┌─ Raw data

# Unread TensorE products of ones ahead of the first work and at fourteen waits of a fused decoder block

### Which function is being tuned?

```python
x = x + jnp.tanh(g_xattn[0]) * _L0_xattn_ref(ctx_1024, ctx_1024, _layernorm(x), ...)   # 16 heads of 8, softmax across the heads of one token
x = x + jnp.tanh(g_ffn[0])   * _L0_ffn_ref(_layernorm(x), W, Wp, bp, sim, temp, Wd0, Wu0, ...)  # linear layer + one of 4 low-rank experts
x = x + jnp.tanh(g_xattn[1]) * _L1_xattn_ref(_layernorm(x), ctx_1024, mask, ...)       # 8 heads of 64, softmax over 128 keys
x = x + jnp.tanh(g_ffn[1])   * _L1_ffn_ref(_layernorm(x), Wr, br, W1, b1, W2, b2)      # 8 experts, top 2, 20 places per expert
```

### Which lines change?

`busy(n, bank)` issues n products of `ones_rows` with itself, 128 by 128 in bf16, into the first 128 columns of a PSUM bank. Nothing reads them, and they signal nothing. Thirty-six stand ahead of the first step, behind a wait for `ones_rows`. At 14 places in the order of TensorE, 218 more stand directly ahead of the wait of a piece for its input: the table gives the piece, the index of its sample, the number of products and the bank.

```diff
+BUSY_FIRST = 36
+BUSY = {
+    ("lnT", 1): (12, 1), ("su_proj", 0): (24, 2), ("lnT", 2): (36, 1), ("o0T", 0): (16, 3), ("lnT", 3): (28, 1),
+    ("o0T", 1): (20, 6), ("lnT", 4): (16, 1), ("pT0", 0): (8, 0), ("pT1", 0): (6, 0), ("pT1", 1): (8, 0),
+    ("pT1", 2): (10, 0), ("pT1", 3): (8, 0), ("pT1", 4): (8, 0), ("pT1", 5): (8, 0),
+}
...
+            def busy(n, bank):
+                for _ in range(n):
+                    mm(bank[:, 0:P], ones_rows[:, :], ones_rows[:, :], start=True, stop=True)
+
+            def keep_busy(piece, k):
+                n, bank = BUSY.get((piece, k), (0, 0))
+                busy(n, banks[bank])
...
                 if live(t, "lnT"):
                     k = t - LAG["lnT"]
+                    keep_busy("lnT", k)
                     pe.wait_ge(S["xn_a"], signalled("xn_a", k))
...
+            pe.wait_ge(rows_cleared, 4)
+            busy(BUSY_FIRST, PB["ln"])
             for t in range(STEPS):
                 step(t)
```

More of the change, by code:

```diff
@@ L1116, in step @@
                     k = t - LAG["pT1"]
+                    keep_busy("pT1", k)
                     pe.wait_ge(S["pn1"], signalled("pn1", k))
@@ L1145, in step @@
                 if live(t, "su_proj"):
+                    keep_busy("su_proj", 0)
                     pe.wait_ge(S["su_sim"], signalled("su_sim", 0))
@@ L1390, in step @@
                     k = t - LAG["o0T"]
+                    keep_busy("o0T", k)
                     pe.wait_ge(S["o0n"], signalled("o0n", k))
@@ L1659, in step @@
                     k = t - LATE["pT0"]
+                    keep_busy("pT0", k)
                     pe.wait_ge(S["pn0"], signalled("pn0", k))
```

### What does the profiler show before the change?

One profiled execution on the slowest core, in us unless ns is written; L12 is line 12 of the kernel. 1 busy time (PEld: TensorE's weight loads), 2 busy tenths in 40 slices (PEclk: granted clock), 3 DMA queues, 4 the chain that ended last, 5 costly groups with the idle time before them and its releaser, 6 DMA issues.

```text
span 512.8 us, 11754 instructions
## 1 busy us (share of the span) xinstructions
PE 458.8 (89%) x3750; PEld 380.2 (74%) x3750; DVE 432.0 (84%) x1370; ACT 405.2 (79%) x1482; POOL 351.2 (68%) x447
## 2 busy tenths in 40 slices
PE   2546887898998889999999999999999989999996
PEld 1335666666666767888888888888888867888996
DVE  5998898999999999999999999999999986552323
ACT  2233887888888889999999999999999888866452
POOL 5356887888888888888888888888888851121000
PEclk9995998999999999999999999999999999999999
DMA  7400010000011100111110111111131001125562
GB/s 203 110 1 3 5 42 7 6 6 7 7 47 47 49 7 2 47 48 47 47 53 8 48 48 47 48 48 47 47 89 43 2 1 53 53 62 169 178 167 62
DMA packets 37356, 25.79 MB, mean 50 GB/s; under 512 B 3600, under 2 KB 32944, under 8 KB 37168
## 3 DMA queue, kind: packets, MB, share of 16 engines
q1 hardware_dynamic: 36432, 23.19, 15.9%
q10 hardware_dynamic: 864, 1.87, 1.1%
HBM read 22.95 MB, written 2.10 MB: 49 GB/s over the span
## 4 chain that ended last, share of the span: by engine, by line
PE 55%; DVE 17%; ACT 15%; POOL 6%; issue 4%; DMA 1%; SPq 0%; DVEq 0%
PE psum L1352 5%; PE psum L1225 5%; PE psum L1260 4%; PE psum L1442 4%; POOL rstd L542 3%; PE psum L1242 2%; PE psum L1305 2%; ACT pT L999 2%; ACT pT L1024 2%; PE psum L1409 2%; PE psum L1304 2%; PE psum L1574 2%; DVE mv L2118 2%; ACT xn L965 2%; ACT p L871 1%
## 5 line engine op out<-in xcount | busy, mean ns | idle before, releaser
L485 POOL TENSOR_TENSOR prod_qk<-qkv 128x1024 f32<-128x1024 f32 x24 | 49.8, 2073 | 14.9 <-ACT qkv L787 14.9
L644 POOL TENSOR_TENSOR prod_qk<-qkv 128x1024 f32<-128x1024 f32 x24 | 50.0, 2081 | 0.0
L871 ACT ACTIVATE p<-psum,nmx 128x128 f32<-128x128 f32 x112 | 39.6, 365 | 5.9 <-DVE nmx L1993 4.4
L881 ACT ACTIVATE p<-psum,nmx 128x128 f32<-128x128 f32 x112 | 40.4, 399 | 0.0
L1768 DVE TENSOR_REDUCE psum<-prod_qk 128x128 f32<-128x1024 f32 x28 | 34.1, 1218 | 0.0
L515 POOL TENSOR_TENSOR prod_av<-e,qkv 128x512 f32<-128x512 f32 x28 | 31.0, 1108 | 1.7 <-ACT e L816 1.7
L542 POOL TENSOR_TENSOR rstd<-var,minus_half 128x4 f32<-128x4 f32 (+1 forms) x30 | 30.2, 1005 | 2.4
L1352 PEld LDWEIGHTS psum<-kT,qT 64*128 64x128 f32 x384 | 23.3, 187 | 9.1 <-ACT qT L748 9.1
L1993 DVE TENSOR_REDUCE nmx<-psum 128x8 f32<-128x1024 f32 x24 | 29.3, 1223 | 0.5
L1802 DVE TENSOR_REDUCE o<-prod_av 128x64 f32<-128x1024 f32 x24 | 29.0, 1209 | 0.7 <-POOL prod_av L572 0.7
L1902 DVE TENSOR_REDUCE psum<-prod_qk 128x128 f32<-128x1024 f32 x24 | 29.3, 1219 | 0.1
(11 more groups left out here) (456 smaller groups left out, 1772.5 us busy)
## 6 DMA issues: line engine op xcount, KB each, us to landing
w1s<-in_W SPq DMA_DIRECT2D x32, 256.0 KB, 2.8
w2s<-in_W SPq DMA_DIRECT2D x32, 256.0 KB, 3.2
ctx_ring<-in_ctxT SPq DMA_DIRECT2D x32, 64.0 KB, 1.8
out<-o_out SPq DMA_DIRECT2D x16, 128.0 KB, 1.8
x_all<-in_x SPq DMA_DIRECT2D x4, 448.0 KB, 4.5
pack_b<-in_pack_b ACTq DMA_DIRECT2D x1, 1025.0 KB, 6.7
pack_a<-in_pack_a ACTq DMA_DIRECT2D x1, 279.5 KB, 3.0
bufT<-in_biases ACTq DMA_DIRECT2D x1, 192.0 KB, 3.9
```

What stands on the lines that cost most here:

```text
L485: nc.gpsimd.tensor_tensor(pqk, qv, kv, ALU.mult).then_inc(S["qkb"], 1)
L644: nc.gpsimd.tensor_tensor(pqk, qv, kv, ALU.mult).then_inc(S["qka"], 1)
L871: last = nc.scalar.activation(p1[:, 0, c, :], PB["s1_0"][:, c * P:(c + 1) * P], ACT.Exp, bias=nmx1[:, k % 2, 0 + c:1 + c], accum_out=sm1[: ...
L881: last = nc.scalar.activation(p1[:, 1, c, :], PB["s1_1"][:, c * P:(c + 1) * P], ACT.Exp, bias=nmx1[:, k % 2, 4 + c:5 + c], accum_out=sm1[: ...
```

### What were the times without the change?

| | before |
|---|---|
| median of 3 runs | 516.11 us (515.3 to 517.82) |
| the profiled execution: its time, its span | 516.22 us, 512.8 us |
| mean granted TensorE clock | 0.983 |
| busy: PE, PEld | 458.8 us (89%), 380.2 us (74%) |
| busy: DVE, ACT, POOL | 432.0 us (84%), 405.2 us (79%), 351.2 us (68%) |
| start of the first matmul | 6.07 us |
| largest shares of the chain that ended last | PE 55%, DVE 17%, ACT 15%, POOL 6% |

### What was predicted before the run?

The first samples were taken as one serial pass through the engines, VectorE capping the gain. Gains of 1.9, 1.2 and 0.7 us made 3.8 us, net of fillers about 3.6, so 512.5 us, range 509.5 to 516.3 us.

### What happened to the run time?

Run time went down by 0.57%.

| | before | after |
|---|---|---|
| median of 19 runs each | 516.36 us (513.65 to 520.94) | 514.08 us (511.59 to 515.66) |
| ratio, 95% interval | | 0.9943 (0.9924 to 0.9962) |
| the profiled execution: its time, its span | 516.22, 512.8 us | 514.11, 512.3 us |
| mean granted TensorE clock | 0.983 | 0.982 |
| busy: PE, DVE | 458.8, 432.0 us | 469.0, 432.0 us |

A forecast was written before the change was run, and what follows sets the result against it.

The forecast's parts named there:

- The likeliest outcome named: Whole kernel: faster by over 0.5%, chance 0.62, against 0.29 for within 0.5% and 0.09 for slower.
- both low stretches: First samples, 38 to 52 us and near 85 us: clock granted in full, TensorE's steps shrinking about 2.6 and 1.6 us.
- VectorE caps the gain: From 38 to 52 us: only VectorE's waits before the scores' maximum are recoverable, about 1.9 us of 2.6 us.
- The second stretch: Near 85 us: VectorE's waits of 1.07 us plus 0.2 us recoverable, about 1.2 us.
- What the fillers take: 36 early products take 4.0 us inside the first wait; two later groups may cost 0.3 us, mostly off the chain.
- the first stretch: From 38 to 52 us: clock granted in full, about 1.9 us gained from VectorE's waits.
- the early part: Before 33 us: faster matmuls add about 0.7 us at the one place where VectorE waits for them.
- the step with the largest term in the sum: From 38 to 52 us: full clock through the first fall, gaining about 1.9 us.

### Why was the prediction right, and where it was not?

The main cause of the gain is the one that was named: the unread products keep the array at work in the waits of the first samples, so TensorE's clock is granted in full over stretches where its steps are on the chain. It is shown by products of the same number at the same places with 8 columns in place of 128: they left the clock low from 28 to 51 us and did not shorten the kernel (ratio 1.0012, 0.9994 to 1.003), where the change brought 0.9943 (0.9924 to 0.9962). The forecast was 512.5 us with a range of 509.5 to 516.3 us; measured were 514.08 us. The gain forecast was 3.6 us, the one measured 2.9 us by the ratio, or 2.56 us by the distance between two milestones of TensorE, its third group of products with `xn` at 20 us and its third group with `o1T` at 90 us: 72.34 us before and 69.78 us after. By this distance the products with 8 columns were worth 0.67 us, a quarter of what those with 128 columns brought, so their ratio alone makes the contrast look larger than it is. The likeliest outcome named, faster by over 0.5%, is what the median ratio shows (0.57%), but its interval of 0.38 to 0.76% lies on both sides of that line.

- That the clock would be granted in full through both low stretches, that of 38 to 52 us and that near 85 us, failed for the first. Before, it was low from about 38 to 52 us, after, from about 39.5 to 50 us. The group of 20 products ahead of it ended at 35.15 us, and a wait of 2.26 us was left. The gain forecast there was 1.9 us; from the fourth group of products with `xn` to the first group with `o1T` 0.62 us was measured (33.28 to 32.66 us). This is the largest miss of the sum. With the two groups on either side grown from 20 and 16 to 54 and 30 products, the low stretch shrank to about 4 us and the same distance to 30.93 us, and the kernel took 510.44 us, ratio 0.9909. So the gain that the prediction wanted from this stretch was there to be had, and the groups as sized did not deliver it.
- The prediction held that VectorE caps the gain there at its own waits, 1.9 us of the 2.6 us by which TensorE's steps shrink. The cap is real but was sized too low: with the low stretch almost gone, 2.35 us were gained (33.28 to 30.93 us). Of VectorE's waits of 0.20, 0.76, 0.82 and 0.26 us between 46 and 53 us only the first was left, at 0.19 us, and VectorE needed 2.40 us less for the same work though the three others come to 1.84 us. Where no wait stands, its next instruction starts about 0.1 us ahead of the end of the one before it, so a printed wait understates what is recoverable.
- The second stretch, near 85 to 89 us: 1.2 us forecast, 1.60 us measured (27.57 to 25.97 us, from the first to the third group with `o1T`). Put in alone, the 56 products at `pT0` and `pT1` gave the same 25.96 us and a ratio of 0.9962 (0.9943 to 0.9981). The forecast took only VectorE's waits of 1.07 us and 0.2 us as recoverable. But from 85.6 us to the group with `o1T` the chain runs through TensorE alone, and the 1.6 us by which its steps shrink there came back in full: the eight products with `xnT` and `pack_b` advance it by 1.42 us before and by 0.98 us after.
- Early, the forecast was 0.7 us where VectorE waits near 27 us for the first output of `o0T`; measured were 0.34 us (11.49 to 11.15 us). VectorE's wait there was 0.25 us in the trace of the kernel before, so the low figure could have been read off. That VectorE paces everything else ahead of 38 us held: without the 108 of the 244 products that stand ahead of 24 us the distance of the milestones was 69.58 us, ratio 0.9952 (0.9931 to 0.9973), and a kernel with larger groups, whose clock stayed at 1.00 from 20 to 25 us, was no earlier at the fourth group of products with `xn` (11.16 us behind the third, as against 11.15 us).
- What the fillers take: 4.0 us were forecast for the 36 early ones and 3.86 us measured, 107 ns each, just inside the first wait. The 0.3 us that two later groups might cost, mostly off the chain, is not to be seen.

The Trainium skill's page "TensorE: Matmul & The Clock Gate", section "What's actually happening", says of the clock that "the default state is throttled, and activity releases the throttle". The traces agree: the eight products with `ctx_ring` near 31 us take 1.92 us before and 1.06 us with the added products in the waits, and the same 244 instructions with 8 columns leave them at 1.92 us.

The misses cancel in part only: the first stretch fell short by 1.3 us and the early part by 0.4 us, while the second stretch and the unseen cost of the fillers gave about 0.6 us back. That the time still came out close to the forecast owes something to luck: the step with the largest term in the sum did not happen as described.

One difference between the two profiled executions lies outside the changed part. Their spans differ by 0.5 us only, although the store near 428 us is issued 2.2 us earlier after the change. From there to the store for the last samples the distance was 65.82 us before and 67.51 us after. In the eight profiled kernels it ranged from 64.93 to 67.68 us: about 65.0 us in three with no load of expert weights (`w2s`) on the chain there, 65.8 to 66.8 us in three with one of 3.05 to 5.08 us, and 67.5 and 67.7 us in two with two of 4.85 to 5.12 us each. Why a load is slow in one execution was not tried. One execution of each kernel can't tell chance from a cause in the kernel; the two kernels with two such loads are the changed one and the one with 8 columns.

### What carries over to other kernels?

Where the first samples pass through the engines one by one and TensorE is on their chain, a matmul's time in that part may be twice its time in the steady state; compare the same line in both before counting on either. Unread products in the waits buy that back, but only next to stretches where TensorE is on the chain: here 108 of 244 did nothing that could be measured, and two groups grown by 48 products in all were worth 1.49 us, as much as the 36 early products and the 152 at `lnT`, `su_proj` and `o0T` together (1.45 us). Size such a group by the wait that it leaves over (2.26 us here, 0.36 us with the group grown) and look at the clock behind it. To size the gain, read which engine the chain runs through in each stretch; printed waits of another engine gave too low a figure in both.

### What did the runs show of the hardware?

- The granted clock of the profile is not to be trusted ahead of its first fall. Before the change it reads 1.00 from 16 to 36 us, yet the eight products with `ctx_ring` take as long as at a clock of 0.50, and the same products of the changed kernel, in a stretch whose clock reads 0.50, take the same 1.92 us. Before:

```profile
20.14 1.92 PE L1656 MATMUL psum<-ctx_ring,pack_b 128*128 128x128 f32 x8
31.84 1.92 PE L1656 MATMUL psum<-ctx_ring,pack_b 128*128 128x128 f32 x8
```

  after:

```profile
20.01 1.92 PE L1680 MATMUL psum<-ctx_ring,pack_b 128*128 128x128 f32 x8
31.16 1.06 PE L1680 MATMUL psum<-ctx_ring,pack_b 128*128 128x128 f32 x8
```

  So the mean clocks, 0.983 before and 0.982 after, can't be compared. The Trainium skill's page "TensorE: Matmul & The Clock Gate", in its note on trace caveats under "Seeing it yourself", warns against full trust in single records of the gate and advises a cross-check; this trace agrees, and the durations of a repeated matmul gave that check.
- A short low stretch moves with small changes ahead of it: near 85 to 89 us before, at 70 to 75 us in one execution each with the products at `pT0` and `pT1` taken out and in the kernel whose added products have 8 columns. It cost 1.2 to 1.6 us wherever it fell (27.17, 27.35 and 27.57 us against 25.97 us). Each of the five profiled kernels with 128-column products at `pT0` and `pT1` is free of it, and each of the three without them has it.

└─

** Exercise requirements **
Which lines in the material contain the word "xcount"? Pull each of them out.

** Answer box **
## 5 line engine op out<-in xcount | busy, mean ns | idle before, releaser
## 6 DMA issues: line engine op xcount, KB each, us to landing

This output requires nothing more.